Gdyby zapytać gdzie leży Wołyń, co się kojarzy z wołyńską tragedią,  nie sądzę by większość ludzi była dobrze uświadomiona z tej części naszej historii . To jest duże zadanie dla naszej rodziny wołyńskiej.  W czasach Internetu, gdy zalewa nas tyle informacji i to zupełnie bezużytecznych, ciężko się przebić z tym co ważne tak, aby naprawić to co się zepsuło w tej relacji przed laty na tym skrawku ziemi. Kapłani, potrzebni jesteście by pamięć była przywrócona.

Nie krzykiem nie wrzaskiem ale cicho i metodycznie, dzień po dniu. Pokorne ciele dwie matki ssie, i to prawda.
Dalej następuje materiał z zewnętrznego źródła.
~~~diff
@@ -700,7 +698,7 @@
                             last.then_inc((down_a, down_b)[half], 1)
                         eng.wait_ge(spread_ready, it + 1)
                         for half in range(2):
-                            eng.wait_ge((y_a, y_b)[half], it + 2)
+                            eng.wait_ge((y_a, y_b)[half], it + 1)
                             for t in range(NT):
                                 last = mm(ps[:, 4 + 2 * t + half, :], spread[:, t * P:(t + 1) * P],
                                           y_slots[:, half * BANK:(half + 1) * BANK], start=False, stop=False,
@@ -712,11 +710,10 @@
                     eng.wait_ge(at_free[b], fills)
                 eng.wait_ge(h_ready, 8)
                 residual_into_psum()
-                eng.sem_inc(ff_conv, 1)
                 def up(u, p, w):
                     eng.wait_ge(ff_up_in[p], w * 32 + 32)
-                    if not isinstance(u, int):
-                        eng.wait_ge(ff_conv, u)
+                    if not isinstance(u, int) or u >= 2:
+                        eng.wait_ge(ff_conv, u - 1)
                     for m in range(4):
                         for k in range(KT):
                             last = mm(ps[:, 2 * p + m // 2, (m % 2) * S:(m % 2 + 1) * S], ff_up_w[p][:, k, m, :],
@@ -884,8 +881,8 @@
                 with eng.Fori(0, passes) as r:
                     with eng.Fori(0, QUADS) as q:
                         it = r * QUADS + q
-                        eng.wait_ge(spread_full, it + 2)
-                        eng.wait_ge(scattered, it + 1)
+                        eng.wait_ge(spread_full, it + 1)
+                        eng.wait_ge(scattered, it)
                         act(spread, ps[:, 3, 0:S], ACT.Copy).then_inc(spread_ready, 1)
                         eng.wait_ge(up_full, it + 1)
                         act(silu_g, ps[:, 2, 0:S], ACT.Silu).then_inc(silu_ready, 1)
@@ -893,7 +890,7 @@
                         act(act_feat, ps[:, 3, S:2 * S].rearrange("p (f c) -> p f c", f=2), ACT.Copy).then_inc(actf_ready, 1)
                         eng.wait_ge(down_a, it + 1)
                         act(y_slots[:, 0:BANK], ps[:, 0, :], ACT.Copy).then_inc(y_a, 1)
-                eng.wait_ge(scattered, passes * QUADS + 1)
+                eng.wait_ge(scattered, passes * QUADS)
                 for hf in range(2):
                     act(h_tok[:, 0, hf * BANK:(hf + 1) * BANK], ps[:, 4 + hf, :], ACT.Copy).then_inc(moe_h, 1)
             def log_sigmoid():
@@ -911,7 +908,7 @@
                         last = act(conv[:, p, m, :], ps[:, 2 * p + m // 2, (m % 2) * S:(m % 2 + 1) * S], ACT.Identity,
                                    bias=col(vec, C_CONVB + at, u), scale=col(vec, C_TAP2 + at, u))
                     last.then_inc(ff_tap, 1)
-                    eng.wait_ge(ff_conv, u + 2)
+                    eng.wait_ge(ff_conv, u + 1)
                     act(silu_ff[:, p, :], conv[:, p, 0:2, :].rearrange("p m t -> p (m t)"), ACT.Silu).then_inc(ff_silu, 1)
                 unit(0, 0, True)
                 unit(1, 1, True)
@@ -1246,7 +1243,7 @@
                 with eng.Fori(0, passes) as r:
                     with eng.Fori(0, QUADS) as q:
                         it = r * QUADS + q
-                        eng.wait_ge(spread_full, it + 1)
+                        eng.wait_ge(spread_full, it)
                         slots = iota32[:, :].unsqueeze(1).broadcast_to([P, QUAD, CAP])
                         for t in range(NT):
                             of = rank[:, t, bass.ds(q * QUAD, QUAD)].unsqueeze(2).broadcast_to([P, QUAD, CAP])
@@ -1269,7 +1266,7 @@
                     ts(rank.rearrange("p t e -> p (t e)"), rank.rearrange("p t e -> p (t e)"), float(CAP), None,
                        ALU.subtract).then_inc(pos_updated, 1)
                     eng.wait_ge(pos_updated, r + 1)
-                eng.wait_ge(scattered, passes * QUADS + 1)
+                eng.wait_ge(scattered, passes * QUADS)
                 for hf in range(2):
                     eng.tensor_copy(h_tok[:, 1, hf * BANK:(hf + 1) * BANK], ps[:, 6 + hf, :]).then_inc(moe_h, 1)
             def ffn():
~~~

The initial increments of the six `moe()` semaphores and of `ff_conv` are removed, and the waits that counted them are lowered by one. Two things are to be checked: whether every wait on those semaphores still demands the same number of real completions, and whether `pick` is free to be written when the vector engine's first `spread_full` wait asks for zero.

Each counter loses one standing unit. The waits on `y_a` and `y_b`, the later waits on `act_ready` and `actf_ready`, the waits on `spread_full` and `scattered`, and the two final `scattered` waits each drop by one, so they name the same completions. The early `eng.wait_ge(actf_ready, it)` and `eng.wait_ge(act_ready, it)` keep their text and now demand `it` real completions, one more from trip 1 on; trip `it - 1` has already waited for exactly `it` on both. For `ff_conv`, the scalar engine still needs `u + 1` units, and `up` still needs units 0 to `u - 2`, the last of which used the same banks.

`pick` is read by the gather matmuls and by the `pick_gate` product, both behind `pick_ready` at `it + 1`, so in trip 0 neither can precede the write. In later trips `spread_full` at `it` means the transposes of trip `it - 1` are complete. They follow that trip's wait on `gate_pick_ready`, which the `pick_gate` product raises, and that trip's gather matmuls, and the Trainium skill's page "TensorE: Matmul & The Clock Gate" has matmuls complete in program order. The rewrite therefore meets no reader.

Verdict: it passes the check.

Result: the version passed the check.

Bracia i siostry, czasami trzeba skromności, delikatności, wrażliwości. Nie zawsze trzeba iść, że tak powiem z kijem. Nam nie trzeba huku, nam trzeba  przyjaciół, nam nie trzeba szukać wrogów. Szukajmy ludzi z którymi możemy więcej zrobić dobrego, nie ludzi z którymi zrobimy awanturę. Prawda się obroni. Chrześcijanie wiedzą, że są 3 najważniejsze słowa: dziękuję Ci Boże, że stworzyłeś ten świat, proszę nie zapomnij o naszych potrzebach i odpuść nam nasze winy. Dzisiaj chcemy zaakcentować ten trzeci element:  odpuść grzechy nasze. Bracia i siostry, to bardzo trudne. To chyba najtrudniejsze, to co może stać się podwaliną wielkiej, wspaniałej sprawy między naszymi narodami, ukraińskim i polskim. Nie czas oskarżać ludzi, którzy maja 20, 30 lat, 40, 50 lat, oni nie bardzo wiedzą o tych zdarzeniach. Czy można oskarżać tych, którzy chcą żyć spokojnie, pracować , o to co zrobili ich dziadowie? Każdy jest oddzielną istotą i tylko za swoje grzechy ponosi odpowiedzialność. Ale istnieje tzw. pamięć zbiorowa, której nie można zapomnieć. Dzisiaj spotkali się najważniejsi przedstawiciele kościoła rzymskokatolickiego  i greckokatolickiego  i prosili o to, żeby właśnie nie dzielić  ale jednoczyć, i mówili o tym, że trzeba  upamiętnić , znaleźć ofiary i postawić grób.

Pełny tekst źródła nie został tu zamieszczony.